Collection entries
::::

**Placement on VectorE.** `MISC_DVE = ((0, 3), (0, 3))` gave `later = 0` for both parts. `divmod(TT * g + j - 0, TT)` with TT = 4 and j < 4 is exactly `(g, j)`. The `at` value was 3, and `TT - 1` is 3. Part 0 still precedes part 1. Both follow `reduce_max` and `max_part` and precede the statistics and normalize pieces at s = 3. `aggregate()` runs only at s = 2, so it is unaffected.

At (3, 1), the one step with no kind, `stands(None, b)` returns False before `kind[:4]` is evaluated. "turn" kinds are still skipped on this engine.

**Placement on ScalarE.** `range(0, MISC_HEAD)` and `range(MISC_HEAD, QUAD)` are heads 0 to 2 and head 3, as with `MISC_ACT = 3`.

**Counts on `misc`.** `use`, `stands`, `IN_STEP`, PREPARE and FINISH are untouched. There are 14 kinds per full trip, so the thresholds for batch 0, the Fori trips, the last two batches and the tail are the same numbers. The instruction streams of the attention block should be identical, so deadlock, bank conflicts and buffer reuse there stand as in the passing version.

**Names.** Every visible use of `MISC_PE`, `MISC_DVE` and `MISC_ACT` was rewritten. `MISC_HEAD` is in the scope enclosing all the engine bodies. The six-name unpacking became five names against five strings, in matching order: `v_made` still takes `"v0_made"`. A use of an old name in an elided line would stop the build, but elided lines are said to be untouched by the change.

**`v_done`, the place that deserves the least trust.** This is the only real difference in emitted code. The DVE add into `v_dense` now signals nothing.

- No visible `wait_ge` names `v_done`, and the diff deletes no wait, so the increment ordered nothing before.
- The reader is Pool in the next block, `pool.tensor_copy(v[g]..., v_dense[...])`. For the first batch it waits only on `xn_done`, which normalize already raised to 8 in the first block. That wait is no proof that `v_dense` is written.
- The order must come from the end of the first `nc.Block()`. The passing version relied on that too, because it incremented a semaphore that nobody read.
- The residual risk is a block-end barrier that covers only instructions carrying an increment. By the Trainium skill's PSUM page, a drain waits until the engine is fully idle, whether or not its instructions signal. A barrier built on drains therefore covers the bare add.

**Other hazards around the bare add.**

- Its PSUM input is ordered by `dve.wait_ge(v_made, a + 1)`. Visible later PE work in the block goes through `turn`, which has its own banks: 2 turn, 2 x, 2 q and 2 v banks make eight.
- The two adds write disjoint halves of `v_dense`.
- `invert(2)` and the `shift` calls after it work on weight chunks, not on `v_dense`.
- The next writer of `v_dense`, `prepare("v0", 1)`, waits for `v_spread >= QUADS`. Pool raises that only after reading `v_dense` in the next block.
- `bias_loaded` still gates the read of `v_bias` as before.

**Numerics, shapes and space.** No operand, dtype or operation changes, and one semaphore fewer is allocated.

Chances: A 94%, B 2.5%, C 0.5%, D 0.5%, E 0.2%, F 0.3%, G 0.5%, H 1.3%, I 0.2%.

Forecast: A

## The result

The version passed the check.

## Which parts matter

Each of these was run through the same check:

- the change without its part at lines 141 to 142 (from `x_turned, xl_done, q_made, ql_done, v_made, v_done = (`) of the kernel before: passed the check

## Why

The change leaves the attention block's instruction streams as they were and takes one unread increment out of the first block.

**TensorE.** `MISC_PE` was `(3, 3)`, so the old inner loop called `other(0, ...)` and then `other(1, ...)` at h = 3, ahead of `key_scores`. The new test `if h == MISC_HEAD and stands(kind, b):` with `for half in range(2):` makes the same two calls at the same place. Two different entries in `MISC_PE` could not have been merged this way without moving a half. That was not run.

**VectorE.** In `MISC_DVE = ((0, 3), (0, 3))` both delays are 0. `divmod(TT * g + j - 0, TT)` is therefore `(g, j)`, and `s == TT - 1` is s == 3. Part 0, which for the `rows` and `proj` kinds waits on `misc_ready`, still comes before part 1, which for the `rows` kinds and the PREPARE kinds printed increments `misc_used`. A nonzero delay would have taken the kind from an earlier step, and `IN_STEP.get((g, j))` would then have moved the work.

::::

Count the lines in the records that contain the word "nothing", and give only that number.

_TASK ANSWER_.
2